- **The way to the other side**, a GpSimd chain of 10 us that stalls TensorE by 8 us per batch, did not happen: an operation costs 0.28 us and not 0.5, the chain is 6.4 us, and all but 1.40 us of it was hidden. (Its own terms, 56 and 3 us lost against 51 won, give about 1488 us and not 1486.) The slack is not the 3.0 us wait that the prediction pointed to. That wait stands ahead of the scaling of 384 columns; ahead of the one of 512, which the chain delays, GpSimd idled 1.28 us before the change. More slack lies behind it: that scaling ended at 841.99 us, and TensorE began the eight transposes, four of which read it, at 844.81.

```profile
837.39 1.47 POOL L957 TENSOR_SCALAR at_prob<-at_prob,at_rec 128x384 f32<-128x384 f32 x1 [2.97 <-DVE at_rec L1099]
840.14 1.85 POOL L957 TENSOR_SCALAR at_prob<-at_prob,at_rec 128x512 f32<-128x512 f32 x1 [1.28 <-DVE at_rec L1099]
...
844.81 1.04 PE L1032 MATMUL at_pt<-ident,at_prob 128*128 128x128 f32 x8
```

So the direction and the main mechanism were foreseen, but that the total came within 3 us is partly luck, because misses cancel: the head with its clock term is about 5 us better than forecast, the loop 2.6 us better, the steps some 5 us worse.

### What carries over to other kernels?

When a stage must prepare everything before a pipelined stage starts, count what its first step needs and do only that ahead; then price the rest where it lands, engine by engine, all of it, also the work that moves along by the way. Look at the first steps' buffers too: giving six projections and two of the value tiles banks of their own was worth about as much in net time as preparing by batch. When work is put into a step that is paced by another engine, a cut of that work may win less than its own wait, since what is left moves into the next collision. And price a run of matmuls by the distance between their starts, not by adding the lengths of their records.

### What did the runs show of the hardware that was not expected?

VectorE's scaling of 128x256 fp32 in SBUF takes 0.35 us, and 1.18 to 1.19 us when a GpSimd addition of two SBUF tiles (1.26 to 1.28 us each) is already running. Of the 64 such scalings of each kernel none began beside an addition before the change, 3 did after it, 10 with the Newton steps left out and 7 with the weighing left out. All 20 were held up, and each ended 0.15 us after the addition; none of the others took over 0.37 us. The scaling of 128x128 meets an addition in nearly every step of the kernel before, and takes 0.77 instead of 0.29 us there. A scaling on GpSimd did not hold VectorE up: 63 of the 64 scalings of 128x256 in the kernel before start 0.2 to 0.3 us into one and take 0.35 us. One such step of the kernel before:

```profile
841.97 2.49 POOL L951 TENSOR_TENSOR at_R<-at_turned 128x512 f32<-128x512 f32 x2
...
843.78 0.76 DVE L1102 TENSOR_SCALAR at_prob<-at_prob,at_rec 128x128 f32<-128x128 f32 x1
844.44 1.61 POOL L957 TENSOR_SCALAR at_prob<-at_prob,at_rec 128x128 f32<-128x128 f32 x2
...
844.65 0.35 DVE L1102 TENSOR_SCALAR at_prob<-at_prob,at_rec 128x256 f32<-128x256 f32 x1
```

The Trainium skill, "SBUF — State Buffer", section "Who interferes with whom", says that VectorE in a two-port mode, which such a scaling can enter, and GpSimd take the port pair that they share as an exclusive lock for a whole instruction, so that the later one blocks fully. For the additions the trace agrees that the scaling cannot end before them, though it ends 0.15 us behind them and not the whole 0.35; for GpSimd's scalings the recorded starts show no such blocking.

- - -

Directions for this task. Your answer should repeat every entry exactly.

Solution to this exercise.
- **The way to the other side**, a GpSimd chain of 10 us that stalls TensorE by 8 us per batch, did not happen: an operation costs 0.28 us and not 0.5, the chain is 6.4 us, and all but 1.40 us of it was hidden. (Its own terms, 56 and 3 us lost against 51 won, give about 1488 us and not 1486.) The slack is not the 3.0 us wait that the prediction pointed to. That wait stands ahead of the scaling of 384 columns; ahead of the one of 512, which the chain delays, GpSimd idled 1.28 us before the change. More slack lies behind it: that scaling ended at 841.99 us, and TensorE began the eight transposes, four of which read it, at 844.81.

```profile
837.39 1.47 POOL L957 TENSOR_SCALAR at_prob<-at_prob,at_rec 128x384 f32<-128x384 f32 x1 [2.97 <-DVE at_rec L1099]
840.14 1.85 POOL L957 TENSOR_SCALAR at_prob<-at_prob,at_rec 128x512 f32<-128x512 f32 x1 [1.28 <-DVE at_rec L1099]
...
844.81 1.04 PE L1032 MATMUL at_pt<-ident,at_prob 128*128 128x128 f32 x8
```

So the direction and the main mechanism were foreseen, but that the total came within 3 us is partly luck, because misses cancel: the head with its clock term is about 5 us better than forecast, the loop 2.6 us better, the steps some 5 us worse.

### What carries over to other kernels?

When a stage must prepare everything before a pipelined stage starts, count what its first step needs and do only that ahead; then price the rest where it lands, engine by engine, all of it, also the work that moves along by the way. Look at the first steps' buffers too: giving six projections and two of the value tiles banks of their own was worth about as much in net time as preparing by batch. When work is put into a step that is paced by another engine, a cut of that work may win less than its own wait, since what is left moves into the next collision. And price a run of matmuls by the distance between their starts, not by adding the lengths of their records.

### What did the runs show of the hardware that was not expected?

VectorE's scaling of 128x256 fp32 in SBUF takes 0.35 us, and 1.18 to 1.19 us when a GpSimd addition of two SBUF tiles (1.26 to 1.28 us each) is already running. Of the 64 such scalings of each kernel none began beside an addition before the change, 3 did after it, 10 with the Newton steps left out and 7 with the weighing left out. All 20 were held up, and each ended 0.15 us after the addition; none of the others took over 0.37 us. The scaling of 128x128 meets an addition in nearly every step of the kernel before, and takes 0.77 instead of 0.29 us there. A scaling on GpSimd did not hold VectorE up: 63 of the 64 scalings of 128x256 in the kernel before start 0.2 to 0.3 us into one and take 0.35 us. One such step of the kernel before:

```profile
841.97 2.49 POOL L951 TENSOR_TENSOR at_R<-at_turned 128x512 f32<-128x512 f32 x2
...
843.78 0.76 DVE L1102 TENSOR_SCALAR at_prob<-at_prob,at_rec 128x128 f32<-128x128 f32 x1
844.44 1.61 POOL L957 TENSOR_SCALAR at_prob<-at_prob,at_rec 128x128 f32<-128x128 f32 x2
...
844.65 0.35 DVE L1102 TENSOR_SCALAR at_prob<-at_prob,at_rec 128x256 f32<-128x256 f32 x1
```

The Trainium skill, "SBUF — State Buffer", section "Who interferes with whom", says that VectorE in a two-port mode, which such a scaling can enter, and GpSimd take the port pair that they share as an exclusive lock for a whole instruction, so that the later one blocks fully. For the additions the trace agrees that the scaling cannot end before them, though it ends 0.15 us behind them and not the whole 0.35; for GpSimd's scalings the recorded starts show no such blocking.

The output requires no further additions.